I am not sure whether I removed the primers are not. But I used the following command.

out <- filterAndTrim(fnFs, filtFs, fnRs, filtRs, truncLen=c(200, 200),
maxN=0, maxEE=c(2,2), truncQ=2, rm.phix=TRUE,
compress=TRUE, multithread= FALSE) # On Windows set multithread=FALSE

head (out)

and I got the following result

                                                                                  reads.in    reads.out

Bac18-041119-F2-R22_S233_L001_R1_001.fastq.gz 25548 24682
Bac18-041119-F2-R23_S249_L001_R1_001.fastq.gz 28864 28044
Bac18-041119-F2-R24_S265_L001_R1_001.fastq.gz 3323 3167
Bac18-041119-F3-R13_S74_L001_R1_001.fastq.gz 20947 19977
Bac18-041119-F3-R14_S90_L001_R1_001.fastq.gz 29165 28268
Bac18-041119-F3-R16_S122_L001_R1_001.fastq.gz 32142 31383

Do you think my primers are removed through this step?

The quality plot for forward (R1) and reverse reads (R2) are as follows

The quality is looks okey to me so I trimmed at 200 position for both R1 and R2. I thought this method will trim the primer sequences also.

Mehrbod_Estaki · March 11, 2020, 8:43pm

Hi @pbaranw,
Assuming you are following the DADA2 online tutorial, have a look at the very first section:

Starting point

This workflow assumes that your sequencing data meets certain criteria:

Samples have been demultiplexed, i.e. split into individual per-sample fastq files.

Non-biological nucleotides have been removed, e.g. primers, adapters, linkers, etc.

So based on that 2nd line we see that you need to remove these before DADA2, meaning DADA2 itself is not doing this.
You can use a tool like cutadapt in Qiime2 to remove these, if they are in fact still in your reads.
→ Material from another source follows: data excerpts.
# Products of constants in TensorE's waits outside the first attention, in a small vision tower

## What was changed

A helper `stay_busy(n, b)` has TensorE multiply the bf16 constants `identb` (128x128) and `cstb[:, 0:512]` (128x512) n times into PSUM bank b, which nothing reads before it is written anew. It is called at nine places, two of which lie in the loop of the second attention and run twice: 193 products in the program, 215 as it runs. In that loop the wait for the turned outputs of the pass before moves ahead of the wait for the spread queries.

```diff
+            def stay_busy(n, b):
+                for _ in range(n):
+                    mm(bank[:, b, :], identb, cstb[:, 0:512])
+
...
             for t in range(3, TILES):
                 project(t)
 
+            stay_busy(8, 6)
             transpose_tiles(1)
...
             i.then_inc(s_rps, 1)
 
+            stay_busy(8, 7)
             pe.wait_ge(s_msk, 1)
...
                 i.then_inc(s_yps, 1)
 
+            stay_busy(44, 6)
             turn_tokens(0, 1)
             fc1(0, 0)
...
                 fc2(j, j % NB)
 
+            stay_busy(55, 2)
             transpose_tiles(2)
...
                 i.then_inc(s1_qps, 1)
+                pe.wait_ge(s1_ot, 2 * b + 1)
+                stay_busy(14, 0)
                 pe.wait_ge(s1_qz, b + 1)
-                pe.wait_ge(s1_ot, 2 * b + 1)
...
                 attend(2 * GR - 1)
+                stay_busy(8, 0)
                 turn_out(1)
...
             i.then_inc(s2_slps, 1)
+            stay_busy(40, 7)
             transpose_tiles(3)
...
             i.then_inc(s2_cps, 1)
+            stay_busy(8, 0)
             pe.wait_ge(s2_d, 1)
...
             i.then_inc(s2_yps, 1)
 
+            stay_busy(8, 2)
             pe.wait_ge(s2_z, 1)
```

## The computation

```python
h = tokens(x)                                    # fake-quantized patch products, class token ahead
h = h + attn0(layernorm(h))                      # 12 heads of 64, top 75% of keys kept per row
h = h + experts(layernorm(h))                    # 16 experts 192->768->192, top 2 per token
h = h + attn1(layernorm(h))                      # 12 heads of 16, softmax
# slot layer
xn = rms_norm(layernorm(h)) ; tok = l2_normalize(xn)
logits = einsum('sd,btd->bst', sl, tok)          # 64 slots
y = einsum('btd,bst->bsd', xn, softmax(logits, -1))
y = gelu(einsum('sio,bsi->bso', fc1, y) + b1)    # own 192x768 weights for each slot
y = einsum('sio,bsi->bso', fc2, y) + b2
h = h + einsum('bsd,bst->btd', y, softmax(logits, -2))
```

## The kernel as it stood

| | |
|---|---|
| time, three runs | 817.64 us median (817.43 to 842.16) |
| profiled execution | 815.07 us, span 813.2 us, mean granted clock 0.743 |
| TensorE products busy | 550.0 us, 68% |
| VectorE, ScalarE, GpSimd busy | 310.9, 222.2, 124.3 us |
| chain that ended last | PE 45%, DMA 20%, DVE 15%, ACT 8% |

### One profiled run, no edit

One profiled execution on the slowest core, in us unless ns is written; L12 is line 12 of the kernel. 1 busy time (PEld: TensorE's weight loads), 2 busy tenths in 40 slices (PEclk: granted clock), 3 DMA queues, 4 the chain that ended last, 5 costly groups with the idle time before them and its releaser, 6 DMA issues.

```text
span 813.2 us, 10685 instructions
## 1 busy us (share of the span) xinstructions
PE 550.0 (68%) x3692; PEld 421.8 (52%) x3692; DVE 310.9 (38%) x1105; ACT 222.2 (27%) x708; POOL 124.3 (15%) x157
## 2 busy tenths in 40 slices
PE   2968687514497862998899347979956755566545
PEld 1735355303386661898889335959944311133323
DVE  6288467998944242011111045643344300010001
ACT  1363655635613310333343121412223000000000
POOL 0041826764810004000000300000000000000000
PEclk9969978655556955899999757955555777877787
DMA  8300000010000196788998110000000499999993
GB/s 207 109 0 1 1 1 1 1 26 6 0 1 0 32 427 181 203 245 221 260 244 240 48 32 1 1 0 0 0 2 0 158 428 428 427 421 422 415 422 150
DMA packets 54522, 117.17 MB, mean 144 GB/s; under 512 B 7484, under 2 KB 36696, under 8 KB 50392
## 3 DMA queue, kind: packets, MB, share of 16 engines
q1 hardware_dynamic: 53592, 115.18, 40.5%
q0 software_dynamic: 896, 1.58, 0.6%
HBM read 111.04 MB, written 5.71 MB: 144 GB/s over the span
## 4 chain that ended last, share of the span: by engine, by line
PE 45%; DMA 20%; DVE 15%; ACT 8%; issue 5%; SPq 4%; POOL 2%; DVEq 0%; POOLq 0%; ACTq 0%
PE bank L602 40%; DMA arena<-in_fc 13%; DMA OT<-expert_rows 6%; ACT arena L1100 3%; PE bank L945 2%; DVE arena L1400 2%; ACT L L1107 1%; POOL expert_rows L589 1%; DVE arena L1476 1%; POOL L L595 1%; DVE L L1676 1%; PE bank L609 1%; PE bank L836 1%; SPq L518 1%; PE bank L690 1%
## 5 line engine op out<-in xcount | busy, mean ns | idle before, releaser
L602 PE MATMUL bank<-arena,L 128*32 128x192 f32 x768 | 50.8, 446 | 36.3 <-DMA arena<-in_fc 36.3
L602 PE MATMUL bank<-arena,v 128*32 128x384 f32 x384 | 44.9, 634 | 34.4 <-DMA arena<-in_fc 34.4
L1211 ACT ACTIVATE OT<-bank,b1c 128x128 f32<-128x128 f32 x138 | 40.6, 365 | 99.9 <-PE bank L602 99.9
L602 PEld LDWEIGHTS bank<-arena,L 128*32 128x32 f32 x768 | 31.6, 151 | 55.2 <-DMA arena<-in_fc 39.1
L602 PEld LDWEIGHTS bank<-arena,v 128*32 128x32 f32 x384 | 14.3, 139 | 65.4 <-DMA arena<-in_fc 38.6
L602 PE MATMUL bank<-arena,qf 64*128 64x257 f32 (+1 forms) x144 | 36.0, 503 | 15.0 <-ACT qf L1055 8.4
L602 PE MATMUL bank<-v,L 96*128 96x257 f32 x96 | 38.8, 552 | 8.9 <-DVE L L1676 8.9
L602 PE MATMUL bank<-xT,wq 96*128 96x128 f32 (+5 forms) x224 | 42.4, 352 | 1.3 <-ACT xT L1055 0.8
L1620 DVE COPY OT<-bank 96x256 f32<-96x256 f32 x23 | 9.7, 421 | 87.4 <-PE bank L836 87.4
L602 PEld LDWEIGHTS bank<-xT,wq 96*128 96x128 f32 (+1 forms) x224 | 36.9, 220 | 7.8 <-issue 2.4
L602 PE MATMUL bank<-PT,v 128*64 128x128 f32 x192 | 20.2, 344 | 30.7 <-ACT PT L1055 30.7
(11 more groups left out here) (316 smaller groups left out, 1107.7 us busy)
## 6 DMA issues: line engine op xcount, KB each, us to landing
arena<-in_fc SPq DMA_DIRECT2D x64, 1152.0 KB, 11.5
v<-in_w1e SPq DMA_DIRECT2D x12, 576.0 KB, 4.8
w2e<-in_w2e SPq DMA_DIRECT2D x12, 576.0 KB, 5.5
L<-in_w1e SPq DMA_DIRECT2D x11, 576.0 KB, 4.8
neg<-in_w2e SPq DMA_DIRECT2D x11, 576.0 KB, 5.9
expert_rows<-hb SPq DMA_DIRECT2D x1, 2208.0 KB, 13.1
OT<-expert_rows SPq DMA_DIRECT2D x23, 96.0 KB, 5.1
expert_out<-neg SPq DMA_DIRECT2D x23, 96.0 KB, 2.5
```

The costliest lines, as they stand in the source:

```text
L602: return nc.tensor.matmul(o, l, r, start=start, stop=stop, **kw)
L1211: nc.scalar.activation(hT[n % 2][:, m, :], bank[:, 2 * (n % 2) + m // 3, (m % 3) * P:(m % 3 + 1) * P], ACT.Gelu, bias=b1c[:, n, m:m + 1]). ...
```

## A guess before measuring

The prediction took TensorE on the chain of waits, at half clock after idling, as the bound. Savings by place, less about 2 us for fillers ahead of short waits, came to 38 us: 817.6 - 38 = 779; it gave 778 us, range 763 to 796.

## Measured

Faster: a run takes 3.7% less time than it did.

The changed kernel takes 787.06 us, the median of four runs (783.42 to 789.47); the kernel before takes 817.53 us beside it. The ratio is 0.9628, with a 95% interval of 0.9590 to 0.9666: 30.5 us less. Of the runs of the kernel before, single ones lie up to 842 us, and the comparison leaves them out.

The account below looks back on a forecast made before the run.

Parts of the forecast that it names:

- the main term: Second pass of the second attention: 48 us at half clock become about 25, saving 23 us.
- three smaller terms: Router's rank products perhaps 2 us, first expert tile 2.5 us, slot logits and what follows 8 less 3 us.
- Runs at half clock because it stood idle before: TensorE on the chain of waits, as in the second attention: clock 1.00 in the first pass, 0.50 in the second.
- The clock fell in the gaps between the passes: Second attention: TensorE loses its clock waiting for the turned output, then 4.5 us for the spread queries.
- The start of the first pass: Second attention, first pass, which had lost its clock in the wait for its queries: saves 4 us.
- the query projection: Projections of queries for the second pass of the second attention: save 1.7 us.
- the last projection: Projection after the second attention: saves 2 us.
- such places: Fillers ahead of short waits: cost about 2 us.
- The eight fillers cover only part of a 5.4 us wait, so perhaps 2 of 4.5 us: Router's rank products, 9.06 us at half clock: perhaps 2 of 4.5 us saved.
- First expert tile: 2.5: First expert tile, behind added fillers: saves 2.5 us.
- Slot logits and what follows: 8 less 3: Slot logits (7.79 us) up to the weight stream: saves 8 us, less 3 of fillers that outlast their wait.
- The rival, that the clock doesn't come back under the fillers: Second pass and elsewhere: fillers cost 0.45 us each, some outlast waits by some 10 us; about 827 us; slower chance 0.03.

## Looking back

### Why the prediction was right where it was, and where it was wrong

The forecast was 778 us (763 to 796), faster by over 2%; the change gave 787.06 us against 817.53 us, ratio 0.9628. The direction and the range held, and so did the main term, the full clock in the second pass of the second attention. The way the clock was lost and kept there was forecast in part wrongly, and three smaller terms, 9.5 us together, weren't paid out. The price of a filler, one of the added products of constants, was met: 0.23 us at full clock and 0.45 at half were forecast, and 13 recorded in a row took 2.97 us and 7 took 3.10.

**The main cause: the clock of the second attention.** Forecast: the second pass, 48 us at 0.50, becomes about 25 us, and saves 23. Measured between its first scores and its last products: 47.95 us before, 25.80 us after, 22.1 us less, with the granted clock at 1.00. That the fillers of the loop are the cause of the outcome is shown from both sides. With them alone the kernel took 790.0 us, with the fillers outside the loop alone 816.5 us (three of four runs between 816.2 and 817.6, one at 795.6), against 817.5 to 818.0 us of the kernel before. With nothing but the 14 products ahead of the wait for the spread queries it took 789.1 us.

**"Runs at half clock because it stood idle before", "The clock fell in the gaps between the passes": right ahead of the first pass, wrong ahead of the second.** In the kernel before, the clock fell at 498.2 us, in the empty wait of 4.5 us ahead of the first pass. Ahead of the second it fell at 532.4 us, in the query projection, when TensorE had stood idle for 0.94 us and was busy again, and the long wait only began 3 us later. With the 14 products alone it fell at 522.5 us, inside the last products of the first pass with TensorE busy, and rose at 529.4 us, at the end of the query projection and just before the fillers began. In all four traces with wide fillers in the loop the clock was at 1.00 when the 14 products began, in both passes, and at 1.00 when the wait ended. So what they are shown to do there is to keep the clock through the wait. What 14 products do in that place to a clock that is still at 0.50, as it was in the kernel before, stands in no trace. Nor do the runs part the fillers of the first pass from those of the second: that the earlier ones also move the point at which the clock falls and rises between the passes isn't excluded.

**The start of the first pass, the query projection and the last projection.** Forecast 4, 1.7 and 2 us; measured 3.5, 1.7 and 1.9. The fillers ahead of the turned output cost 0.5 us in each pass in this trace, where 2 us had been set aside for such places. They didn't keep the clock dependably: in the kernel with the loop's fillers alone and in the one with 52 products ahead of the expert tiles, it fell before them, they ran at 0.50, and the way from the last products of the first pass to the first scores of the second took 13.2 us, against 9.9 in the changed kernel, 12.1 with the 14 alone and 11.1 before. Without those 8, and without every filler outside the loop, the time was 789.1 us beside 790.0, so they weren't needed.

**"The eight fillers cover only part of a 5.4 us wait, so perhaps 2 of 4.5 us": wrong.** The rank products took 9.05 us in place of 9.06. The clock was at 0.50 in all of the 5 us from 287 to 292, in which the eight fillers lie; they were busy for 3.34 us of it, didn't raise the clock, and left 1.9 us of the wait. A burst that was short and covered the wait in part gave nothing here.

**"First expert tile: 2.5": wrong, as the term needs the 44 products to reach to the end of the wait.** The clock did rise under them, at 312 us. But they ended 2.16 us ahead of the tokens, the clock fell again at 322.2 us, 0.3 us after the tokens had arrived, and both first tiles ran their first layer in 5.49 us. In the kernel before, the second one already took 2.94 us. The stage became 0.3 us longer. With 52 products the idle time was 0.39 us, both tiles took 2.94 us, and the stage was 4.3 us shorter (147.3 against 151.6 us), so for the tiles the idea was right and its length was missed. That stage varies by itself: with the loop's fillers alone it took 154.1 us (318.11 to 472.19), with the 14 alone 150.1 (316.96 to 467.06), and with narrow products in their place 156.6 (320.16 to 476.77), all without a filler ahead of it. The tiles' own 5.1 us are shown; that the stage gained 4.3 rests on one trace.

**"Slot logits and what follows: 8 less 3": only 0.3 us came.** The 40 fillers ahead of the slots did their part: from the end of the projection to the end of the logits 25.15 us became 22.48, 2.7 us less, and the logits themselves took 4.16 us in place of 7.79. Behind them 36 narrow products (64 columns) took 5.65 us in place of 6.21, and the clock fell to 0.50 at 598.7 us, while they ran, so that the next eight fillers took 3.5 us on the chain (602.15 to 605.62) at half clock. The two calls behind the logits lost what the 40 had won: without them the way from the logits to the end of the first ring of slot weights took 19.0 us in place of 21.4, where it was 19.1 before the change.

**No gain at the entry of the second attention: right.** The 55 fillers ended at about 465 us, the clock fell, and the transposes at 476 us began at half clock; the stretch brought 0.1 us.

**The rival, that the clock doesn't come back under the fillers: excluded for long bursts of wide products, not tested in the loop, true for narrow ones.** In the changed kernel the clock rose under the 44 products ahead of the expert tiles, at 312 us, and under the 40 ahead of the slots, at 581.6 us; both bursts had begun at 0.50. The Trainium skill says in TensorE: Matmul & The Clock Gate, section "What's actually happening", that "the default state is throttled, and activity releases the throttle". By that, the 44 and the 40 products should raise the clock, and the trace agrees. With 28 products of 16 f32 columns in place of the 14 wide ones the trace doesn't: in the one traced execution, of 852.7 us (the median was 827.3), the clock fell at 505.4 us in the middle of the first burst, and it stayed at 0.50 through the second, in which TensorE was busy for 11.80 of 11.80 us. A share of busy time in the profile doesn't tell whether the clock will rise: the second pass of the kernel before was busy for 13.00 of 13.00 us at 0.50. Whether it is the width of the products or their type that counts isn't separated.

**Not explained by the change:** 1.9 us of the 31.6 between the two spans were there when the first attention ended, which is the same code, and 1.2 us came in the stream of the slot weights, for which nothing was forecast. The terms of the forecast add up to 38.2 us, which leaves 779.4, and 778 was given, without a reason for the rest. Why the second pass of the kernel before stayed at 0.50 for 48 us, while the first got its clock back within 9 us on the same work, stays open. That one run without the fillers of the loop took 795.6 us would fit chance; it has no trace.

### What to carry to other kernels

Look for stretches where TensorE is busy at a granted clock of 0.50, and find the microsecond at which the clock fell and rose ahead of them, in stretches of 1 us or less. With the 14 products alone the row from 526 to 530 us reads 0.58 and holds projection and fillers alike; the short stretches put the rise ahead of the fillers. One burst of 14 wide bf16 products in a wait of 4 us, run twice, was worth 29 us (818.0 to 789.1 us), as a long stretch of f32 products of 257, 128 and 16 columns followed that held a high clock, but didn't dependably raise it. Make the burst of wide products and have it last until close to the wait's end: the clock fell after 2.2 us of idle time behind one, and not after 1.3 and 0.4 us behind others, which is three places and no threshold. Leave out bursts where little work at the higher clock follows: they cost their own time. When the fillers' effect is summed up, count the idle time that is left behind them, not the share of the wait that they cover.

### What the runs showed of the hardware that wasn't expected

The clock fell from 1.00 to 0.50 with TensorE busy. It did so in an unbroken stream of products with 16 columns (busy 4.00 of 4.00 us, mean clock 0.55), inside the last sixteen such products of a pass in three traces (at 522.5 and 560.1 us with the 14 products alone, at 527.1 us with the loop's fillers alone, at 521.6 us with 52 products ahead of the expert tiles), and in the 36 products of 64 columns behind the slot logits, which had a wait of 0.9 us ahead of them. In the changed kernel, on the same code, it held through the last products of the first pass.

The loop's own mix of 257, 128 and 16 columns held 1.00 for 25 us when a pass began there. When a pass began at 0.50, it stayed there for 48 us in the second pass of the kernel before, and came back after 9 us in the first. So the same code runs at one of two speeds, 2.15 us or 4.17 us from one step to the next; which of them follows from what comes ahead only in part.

You can take a look through your fastq files to see if these have been removed or not. Use a command like zcat myfilename.fastq.gz | head to look through the first few lines.

system · April 12, 2020, 2:43am

This topic was automatically closed 31 days after the last reply. New replies are no longer allowed.